Tahini. My personal favorite brands are either Soom Foods or the 365 from Whole Foods. Both are runny and not super thick/dry like some other brands. Tahini has a nutty flavor that pairs really well with the other flavors in the sauce.
WANT TO SAVE THIS RECIPE?
Sun-dried tomatoes. You need sun-dried tomatoes packed in oil because we will also use the oil to saute the onion/garlic for lots of flavor. Regular sun-dried tomatoes that are stored just in a package are usually a bit too dry, so stick with the oil ones!
Garlic & onion. Both of these add lots of flavor to the sauce. I suggest white or yellow onion, but red will work if that’s what you have.
Veggie broth. Either veggie broth, chicken broth water or even a plain non-dairy milk will work and help blend the sauce. I suggest using low sodium, but if you only have regular just cut back on the added salt.
Lemon. Lemon adds a little acidity and balances out the flavors.

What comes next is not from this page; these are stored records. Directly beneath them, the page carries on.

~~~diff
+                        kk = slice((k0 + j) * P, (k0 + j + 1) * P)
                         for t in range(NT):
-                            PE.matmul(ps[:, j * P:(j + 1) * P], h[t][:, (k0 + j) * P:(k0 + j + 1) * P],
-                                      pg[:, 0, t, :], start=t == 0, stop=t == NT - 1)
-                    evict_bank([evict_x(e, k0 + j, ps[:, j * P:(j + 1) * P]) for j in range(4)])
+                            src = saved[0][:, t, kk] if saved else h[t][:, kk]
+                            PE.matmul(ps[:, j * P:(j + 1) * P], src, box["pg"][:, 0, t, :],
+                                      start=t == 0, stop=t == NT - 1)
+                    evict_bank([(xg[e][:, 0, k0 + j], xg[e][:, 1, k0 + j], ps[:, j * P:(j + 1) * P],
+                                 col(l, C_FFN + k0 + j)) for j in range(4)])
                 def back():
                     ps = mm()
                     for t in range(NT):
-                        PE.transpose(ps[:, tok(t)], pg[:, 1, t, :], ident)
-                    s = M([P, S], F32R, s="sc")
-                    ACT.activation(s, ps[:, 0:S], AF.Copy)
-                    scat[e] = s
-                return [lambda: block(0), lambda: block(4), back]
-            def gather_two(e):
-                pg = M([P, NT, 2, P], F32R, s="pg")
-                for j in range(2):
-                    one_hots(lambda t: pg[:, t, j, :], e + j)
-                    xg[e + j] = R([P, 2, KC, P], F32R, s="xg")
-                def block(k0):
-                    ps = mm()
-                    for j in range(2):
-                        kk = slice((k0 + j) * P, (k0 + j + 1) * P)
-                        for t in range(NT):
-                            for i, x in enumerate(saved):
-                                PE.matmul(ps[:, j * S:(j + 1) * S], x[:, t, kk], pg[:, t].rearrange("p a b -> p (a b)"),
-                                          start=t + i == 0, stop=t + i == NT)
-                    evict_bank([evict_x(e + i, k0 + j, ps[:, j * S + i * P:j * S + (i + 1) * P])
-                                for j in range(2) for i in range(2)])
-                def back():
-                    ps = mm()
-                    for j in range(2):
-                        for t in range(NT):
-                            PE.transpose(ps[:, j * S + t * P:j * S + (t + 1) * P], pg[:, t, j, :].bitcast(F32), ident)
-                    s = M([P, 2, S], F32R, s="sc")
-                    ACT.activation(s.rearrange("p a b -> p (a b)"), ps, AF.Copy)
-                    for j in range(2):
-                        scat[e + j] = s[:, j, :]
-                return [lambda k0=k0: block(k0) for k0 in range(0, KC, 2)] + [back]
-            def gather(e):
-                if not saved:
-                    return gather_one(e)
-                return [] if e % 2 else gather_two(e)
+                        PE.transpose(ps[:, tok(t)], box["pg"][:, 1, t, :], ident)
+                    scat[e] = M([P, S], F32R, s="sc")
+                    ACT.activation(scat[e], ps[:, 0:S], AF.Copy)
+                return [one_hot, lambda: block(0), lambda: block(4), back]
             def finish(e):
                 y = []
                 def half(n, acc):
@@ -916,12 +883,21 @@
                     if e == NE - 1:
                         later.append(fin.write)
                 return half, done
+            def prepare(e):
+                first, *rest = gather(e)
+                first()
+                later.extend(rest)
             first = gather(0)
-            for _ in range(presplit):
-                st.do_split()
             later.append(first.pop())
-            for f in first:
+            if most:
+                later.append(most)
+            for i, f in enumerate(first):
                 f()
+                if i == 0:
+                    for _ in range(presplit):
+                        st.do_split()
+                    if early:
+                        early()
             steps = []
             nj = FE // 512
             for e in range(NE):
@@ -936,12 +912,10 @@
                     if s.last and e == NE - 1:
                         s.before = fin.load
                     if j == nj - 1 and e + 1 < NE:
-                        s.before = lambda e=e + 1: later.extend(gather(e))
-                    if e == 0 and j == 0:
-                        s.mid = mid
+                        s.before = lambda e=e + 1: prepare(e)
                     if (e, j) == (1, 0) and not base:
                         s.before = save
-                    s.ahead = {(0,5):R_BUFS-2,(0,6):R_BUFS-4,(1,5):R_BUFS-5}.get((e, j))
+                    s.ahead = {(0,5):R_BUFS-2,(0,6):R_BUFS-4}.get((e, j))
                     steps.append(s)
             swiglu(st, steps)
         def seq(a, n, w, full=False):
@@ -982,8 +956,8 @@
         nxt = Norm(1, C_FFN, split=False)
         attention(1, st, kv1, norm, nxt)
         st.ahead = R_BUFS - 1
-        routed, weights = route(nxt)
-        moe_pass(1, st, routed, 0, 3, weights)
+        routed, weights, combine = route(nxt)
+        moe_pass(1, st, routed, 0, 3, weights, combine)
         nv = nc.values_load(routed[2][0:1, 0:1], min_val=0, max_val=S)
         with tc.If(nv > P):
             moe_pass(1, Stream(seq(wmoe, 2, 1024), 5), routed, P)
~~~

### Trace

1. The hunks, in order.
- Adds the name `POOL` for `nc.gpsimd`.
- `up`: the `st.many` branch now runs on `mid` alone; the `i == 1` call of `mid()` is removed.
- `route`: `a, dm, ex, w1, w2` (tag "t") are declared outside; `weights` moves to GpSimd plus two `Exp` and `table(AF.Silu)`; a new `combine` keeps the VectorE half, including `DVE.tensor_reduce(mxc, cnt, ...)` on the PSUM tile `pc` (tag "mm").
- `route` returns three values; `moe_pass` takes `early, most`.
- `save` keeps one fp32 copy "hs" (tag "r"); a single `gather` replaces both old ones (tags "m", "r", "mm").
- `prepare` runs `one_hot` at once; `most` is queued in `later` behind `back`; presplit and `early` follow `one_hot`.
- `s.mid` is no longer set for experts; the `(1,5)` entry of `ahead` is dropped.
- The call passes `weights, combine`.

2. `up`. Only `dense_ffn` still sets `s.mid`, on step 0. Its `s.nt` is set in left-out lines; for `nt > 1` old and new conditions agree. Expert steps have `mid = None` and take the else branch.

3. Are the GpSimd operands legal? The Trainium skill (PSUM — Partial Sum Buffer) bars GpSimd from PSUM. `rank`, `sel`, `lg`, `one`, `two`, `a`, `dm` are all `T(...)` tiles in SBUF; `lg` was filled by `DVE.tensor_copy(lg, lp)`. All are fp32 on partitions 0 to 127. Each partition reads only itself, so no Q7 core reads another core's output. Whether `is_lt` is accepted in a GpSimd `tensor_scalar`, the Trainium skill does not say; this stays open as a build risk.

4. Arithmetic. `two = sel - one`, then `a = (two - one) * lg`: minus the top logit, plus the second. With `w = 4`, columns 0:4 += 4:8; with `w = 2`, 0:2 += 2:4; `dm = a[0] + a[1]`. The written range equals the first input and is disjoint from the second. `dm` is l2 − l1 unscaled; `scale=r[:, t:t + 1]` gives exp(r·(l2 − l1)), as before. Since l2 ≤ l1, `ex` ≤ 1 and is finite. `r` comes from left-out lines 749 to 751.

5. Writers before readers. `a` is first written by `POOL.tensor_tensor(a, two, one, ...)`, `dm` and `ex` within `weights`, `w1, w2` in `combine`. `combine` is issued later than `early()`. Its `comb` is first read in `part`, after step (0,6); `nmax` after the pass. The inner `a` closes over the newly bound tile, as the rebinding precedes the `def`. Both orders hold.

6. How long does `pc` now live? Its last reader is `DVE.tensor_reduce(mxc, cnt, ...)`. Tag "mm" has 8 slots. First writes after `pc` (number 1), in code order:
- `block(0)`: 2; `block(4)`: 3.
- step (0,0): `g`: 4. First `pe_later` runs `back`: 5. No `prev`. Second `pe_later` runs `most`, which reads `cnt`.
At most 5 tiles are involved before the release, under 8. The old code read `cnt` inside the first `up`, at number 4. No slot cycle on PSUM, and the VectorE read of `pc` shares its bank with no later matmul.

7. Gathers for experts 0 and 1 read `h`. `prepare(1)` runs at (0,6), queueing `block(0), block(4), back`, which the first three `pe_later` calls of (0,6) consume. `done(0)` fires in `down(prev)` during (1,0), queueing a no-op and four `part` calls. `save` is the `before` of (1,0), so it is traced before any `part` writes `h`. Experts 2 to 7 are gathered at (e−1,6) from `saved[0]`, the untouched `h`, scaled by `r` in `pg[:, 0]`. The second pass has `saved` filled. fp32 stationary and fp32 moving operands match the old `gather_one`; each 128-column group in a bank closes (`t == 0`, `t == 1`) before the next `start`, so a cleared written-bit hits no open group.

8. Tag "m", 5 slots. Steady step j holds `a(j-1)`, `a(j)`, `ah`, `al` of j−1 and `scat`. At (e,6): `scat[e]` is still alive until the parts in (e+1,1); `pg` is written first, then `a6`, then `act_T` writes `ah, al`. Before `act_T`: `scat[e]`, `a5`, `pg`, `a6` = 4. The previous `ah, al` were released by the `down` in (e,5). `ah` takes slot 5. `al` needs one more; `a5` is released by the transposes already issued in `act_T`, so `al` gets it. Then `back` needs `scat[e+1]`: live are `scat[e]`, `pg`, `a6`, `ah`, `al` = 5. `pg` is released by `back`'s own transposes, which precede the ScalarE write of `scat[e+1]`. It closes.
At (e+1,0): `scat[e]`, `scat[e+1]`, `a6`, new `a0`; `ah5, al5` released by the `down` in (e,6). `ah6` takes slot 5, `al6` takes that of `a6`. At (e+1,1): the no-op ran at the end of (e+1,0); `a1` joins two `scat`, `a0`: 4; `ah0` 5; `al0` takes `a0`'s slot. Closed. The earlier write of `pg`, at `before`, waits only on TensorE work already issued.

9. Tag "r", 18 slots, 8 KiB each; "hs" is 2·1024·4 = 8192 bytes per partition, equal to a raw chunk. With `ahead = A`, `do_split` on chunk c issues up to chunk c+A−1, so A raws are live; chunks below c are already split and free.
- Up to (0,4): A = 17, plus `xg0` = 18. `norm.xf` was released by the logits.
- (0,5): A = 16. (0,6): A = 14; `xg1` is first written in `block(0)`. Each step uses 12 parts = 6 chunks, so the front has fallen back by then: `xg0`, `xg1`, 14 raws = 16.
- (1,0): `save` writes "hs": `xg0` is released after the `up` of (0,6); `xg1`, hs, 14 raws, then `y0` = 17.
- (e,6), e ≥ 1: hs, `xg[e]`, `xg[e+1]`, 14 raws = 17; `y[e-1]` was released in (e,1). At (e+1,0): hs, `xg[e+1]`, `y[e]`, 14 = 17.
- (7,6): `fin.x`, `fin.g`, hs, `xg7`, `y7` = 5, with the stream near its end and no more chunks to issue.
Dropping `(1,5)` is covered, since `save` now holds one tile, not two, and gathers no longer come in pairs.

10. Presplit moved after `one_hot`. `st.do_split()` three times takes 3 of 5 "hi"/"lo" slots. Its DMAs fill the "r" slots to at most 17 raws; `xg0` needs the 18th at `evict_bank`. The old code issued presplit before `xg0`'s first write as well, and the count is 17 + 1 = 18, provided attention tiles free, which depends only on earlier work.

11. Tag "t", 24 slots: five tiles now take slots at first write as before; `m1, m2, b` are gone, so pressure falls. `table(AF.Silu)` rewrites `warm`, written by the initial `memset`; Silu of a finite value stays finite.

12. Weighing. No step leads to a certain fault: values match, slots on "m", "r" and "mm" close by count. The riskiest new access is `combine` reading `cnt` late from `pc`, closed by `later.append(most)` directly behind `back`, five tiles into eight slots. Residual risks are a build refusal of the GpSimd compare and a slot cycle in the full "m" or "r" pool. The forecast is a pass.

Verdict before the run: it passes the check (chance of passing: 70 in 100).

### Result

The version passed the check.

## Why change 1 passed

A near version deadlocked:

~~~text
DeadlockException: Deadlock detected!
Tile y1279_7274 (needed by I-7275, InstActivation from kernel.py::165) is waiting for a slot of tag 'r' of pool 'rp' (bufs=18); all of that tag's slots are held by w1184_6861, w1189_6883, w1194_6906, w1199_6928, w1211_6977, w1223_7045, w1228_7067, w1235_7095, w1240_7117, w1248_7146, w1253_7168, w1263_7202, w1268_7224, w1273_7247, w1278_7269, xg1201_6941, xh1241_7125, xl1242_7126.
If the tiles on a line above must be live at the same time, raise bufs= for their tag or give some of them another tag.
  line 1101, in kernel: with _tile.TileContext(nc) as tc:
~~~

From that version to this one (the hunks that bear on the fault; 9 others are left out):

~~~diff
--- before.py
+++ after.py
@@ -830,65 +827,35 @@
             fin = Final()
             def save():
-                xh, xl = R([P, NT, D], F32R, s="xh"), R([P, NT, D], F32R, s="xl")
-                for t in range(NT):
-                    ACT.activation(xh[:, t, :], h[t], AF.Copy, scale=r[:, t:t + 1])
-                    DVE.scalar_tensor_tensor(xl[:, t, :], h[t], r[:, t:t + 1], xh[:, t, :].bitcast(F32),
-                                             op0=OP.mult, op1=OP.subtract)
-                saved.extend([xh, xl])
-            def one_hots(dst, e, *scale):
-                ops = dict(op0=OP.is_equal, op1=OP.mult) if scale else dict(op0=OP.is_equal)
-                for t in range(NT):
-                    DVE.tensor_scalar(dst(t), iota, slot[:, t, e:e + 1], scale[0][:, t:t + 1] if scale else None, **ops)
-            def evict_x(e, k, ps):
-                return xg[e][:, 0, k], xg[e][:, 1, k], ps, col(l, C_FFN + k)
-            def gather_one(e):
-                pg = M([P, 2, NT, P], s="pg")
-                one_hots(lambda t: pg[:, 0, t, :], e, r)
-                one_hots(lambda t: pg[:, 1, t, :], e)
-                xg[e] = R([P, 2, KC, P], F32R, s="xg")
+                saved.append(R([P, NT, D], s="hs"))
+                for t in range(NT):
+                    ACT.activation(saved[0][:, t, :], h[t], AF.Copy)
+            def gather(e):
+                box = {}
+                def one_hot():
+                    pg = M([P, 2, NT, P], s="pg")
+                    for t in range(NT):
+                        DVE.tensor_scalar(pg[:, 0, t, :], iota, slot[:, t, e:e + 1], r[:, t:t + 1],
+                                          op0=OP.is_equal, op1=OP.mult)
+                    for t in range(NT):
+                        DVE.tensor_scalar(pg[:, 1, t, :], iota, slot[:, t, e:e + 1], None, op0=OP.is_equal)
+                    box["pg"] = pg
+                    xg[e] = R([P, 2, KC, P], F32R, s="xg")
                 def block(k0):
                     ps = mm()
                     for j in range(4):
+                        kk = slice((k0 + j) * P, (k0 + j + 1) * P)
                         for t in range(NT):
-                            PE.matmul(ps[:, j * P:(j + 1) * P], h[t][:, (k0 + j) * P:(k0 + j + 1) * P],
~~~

Spices. Salt, pepper and red pepper flakes add some flavor and spice to the sauce.

Serving suggestions
This tahini pasta pairs really well with chicken, kale, broccoli or peas. I love mixing peas and kale right into the pasta and letting the kale wilt and serving grilled chicken on the side. Also great with my air fryer chicken cutlets sliced on top!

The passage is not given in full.